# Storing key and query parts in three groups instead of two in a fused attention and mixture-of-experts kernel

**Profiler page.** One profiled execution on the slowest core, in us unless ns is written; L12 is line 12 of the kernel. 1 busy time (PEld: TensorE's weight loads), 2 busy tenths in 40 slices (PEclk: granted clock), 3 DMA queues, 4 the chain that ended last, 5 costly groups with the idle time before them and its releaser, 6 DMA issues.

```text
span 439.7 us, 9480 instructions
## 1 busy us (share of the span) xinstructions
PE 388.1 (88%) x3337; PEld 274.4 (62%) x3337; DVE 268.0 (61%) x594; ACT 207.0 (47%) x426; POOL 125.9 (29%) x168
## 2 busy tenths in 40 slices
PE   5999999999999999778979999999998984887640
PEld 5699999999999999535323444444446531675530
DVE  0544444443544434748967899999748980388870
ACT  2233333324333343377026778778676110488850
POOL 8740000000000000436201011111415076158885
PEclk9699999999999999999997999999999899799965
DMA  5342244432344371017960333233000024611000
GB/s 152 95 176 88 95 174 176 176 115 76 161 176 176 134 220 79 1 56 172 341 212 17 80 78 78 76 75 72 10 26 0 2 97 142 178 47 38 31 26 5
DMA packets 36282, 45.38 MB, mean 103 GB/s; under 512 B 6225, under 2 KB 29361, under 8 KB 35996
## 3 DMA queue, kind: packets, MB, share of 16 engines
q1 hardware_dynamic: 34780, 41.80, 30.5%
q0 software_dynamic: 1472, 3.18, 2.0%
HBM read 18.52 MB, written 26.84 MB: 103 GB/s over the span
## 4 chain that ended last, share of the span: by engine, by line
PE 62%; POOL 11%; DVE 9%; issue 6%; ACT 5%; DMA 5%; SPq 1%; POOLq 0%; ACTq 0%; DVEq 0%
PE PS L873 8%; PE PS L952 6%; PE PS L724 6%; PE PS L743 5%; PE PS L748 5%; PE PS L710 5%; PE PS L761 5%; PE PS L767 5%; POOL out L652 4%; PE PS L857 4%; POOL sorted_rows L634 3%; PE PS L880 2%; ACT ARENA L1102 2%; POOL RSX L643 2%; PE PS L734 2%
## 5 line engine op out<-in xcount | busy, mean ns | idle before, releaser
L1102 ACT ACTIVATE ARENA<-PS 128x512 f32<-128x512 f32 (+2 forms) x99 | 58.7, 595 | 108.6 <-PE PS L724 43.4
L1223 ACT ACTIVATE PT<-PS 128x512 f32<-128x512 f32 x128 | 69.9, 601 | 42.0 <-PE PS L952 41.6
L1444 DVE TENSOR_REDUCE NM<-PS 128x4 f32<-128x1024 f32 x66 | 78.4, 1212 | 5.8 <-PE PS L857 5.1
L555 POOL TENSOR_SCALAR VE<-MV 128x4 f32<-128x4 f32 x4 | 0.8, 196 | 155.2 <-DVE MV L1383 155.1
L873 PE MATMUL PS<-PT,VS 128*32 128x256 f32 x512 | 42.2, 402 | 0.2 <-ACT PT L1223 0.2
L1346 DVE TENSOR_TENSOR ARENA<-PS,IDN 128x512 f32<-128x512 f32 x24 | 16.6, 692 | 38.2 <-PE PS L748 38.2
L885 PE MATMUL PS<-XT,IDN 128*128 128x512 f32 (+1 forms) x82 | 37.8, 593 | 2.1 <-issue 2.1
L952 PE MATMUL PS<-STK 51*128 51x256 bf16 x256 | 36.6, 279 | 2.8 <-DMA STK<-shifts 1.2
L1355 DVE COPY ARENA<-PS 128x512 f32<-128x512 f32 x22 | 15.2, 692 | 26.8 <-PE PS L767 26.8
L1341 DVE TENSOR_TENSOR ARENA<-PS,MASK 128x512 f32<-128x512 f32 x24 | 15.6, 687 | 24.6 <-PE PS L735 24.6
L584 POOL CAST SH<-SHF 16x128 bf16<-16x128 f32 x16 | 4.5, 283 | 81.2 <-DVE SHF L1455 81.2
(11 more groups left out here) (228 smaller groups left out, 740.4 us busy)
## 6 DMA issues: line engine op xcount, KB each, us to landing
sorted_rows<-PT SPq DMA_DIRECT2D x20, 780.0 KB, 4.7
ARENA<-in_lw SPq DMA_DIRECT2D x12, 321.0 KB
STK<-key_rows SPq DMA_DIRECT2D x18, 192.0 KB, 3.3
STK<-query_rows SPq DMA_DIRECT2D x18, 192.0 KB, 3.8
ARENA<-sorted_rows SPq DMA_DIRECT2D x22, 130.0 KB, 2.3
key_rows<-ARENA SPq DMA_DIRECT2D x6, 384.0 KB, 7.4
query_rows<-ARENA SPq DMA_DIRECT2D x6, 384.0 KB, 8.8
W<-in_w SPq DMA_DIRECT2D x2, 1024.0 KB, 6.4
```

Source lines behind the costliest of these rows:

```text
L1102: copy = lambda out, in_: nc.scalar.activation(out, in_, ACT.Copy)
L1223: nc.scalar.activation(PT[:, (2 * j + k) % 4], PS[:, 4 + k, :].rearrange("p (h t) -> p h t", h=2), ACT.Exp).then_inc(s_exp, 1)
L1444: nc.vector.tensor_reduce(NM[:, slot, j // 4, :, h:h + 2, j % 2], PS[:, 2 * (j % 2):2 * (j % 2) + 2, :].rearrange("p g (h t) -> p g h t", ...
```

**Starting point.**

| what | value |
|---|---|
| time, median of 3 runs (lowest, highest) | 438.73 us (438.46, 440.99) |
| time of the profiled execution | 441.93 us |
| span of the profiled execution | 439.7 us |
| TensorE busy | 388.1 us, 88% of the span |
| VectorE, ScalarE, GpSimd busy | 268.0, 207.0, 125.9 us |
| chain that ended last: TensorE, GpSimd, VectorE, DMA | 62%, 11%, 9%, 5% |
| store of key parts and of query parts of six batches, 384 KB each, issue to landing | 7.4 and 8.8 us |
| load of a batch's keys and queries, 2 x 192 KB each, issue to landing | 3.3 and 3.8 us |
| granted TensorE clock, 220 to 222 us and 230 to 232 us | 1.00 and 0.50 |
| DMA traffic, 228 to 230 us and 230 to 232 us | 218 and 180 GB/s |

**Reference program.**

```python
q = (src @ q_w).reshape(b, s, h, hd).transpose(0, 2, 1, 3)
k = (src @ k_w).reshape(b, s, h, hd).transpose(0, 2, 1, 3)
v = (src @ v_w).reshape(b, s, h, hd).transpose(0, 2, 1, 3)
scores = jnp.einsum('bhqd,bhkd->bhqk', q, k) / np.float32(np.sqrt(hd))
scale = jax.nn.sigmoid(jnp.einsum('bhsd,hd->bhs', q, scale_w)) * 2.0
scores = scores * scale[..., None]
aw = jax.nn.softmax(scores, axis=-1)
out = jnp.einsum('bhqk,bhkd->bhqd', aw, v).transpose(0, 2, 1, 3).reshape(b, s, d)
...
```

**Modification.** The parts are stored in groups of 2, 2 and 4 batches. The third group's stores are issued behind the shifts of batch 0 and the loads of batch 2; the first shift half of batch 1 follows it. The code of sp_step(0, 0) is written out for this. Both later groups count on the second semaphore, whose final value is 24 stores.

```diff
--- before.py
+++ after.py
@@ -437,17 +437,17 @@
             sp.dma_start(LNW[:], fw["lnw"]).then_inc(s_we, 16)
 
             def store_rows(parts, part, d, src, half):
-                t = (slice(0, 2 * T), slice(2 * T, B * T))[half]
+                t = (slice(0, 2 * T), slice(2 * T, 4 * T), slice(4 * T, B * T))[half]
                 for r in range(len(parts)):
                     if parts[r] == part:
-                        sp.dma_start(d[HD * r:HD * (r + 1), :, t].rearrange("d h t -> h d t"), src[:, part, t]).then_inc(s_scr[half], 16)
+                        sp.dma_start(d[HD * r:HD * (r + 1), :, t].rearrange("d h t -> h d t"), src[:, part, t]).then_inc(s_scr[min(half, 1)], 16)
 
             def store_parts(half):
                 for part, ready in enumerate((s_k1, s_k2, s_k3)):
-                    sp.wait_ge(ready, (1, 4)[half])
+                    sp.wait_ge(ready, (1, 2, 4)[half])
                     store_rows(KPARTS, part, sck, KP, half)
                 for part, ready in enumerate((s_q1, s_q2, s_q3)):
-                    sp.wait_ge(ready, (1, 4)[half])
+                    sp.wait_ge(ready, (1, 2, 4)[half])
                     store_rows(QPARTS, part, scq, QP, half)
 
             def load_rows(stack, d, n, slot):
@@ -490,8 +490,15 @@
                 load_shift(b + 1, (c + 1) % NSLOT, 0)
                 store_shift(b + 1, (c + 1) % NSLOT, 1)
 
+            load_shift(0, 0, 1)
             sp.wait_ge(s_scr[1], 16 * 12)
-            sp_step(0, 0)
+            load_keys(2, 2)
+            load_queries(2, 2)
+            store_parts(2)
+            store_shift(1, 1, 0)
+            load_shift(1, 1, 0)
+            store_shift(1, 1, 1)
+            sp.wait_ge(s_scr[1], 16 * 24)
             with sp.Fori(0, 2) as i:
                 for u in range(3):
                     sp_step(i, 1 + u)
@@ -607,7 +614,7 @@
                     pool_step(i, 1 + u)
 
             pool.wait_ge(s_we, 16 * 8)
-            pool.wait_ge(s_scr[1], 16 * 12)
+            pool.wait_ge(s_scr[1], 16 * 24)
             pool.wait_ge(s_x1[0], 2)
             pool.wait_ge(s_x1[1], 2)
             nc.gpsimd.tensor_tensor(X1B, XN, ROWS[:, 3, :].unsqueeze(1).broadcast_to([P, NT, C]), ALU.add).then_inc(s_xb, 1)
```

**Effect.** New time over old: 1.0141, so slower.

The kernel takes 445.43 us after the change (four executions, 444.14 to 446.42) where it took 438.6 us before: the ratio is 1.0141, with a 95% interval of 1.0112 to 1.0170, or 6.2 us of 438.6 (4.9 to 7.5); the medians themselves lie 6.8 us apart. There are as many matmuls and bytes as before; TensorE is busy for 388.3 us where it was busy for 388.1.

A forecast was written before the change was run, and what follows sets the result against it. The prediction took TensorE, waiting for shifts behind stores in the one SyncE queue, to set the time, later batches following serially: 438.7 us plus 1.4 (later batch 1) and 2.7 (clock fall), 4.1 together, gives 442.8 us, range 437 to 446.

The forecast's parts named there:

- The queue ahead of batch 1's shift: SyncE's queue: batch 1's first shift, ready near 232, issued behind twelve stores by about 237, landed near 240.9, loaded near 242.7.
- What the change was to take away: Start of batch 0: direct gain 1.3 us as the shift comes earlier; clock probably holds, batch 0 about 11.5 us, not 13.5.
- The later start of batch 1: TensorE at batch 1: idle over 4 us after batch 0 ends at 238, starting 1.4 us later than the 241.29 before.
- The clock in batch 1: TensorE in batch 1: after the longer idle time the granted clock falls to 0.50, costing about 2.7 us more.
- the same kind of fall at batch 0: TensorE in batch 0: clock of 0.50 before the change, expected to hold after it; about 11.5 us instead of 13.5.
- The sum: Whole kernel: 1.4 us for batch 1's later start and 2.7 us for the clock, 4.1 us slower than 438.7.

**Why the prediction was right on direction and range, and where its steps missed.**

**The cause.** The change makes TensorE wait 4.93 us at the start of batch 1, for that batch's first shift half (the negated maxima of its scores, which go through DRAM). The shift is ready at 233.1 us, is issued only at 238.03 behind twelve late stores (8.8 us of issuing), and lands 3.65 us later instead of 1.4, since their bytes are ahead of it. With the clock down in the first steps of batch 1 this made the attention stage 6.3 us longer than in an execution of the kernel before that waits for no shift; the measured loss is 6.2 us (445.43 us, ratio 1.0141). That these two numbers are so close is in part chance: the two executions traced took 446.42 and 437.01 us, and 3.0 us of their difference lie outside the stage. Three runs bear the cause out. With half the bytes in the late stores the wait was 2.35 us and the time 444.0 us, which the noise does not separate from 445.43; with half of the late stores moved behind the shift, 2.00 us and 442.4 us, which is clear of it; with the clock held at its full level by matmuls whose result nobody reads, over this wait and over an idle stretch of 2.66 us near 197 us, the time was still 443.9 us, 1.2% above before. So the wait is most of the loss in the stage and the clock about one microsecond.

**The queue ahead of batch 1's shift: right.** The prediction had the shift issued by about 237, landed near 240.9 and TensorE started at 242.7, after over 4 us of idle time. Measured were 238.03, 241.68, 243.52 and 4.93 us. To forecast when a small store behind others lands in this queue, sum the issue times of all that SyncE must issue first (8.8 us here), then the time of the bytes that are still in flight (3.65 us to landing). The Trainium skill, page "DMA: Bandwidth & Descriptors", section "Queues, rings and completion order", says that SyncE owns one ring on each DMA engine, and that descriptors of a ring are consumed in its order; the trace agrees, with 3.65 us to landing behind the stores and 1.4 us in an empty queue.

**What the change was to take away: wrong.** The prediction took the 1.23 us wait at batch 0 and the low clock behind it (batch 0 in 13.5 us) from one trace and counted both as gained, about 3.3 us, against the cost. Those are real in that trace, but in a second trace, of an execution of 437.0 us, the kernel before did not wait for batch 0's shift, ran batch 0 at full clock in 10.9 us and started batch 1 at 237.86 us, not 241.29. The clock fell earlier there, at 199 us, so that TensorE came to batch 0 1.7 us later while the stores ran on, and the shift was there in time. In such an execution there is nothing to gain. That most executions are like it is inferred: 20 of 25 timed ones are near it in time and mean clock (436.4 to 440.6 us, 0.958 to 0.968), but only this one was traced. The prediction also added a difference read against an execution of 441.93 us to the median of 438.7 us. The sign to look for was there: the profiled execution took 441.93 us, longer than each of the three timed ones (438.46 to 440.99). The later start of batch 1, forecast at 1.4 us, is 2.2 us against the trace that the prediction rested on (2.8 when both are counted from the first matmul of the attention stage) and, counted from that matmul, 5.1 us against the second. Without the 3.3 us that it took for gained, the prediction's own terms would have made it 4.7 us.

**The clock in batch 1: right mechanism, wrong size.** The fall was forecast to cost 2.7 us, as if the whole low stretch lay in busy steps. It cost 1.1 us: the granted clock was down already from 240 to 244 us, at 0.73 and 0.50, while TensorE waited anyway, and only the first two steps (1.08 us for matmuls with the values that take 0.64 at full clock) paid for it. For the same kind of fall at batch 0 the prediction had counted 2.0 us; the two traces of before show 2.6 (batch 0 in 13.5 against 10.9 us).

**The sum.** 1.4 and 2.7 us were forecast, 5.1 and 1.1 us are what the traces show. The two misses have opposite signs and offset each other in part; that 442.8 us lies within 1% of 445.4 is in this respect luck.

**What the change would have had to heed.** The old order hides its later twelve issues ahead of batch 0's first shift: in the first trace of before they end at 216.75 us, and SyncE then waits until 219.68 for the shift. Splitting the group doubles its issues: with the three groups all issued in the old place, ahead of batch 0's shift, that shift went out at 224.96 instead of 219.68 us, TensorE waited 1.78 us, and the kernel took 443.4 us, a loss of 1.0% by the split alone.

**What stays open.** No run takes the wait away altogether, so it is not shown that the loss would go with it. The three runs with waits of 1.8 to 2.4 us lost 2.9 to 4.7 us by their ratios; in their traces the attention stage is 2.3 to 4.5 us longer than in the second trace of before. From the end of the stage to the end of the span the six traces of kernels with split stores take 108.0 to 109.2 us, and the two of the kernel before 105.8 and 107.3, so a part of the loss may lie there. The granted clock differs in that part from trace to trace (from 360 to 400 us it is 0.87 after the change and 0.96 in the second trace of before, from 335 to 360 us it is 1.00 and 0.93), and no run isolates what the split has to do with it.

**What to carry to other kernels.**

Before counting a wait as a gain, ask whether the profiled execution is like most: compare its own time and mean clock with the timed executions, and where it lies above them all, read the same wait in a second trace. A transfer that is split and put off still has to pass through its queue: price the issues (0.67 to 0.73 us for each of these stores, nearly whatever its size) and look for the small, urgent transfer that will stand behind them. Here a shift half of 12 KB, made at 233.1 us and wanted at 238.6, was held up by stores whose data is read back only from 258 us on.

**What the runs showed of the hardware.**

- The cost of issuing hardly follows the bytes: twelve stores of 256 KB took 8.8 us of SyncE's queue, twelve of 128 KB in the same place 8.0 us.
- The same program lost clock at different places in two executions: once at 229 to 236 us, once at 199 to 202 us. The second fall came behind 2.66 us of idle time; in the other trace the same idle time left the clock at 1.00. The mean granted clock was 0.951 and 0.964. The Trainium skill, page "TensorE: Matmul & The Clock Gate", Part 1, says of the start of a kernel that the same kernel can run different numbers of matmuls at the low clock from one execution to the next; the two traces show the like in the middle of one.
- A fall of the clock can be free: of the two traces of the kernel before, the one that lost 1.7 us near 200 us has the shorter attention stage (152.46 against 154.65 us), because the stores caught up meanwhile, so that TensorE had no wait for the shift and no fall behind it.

- - -

# Your assignment
Your answer should be the lines of the records that hold the string "activation".

# Answer
L1102: copy = lambda out, in_: nc.scalar.activation(out, in_, ACT.Copy)
L1223: nc.scalar.activation(PT[:, (2 * j + k) % 4], PS[:, 4 + k, :].rearrange("p (h t) -> p h t", h=2), ACT.Exp).then_inc(s_exp, 1)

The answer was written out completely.